* _GOAL OF THE EXERCISE_
Work through the data below and copy out every line where "everything" is found.

* _Excerpts from a dataset_
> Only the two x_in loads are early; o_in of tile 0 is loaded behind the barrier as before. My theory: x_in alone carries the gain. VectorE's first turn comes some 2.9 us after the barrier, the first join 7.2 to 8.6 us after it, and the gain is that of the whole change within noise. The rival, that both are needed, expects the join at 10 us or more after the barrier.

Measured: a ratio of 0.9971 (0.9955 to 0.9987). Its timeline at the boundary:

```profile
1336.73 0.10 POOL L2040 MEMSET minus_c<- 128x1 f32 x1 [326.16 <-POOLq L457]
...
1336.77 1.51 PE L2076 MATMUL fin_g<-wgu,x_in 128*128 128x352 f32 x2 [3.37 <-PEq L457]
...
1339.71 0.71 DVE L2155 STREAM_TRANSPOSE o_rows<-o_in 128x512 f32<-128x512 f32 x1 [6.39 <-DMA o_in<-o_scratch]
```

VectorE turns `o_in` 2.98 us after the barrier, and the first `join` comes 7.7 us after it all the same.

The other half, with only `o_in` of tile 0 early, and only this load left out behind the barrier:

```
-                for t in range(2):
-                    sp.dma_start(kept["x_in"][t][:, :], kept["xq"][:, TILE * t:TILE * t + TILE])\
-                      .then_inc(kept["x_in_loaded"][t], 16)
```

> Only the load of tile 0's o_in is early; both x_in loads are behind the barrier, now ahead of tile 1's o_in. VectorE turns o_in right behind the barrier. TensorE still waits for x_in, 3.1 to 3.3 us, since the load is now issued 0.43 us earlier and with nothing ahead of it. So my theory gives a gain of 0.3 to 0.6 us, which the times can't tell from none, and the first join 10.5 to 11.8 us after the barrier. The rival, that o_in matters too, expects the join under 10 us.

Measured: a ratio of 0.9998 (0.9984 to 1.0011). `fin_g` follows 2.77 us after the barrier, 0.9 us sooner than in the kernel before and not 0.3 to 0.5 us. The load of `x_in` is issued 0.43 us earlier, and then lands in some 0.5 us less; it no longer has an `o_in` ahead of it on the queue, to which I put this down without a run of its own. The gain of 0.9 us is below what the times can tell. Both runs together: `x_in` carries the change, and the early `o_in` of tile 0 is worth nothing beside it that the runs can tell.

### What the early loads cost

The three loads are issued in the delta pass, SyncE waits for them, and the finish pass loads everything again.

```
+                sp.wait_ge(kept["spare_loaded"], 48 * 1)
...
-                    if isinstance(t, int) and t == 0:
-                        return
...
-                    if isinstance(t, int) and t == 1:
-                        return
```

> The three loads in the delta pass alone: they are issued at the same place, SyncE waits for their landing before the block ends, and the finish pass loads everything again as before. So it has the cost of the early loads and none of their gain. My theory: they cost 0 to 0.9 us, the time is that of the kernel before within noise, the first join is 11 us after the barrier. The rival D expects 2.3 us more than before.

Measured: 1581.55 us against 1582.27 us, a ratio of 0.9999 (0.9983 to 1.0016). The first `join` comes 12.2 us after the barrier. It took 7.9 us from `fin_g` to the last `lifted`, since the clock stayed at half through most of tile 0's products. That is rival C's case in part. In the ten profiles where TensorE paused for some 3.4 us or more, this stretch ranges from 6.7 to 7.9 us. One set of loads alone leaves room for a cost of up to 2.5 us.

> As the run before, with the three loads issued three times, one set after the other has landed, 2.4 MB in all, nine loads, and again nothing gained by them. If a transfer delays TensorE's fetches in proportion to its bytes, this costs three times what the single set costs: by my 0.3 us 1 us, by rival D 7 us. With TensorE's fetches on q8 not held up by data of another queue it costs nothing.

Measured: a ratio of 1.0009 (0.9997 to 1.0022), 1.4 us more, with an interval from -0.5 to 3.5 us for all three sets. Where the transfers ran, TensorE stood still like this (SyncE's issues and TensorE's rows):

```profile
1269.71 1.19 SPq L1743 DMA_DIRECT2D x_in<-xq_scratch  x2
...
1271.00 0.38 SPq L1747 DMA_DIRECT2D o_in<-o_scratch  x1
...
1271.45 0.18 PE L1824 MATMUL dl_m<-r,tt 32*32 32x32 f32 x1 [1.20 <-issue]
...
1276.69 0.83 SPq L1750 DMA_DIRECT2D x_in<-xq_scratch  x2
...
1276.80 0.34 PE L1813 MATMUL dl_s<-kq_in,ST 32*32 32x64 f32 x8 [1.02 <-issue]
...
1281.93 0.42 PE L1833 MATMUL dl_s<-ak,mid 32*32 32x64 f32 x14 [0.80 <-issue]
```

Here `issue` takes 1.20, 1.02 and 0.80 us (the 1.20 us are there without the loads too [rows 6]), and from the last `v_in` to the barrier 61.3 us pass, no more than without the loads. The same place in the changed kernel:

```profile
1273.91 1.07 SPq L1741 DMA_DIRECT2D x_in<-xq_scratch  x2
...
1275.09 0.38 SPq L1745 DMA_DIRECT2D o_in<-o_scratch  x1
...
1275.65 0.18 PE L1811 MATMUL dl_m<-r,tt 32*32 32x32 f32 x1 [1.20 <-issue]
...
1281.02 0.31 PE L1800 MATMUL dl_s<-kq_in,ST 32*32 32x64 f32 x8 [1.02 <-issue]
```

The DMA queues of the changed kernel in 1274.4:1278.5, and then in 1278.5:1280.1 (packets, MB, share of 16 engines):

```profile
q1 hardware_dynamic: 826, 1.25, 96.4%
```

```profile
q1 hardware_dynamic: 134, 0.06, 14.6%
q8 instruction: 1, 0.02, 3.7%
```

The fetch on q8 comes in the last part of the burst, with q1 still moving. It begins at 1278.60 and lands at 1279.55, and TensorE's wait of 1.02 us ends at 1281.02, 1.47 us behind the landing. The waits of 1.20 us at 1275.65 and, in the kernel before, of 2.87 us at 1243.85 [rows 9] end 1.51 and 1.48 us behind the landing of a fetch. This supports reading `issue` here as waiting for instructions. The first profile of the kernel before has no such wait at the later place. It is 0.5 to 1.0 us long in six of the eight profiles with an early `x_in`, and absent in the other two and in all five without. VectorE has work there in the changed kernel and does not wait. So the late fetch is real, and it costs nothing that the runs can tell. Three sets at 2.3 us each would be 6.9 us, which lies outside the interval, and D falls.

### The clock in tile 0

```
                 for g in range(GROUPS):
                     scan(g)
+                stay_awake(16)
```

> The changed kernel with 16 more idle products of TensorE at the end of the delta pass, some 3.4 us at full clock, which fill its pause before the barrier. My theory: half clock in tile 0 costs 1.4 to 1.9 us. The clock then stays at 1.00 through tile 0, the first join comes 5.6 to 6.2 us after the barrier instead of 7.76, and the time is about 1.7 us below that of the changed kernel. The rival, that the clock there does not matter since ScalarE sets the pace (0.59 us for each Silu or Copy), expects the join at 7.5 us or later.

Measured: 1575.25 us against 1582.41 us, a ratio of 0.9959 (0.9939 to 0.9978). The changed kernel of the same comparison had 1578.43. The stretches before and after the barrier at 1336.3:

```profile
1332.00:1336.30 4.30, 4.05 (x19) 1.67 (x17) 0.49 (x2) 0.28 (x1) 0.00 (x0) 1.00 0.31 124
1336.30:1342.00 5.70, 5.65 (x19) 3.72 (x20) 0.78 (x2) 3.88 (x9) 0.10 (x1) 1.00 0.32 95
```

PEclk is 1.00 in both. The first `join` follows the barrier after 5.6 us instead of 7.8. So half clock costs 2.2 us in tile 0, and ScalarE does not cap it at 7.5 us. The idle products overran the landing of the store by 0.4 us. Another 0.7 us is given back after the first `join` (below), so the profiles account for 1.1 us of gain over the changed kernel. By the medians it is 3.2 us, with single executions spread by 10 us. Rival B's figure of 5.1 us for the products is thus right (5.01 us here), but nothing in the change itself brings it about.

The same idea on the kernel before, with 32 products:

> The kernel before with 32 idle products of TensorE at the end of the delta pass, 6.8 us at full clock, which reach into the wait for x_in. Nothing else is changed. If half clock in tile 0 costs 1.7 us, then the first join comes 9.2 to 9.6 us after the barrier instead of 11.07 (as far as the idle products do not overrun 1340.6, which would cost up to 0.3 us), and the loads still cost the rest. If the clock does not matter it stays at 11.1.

* _SOLUTION FOR THIS EXERCISE_
The three loads are issued in the delta pass, SyncE waits for them, and the finish pass loads everything again.
> The three loads in the delta pass alone: they are issued at the same place, SyncE waits for their landing before the block ends, and the finish pass loads everything again as before. So it has the cost of the early loads and none of their gain. My theory: they cost 0 to 0.9 us, the time is that of the kernel before within noise, the first join is 11 us after the barrier. The rival D expects 2.3 us more than before.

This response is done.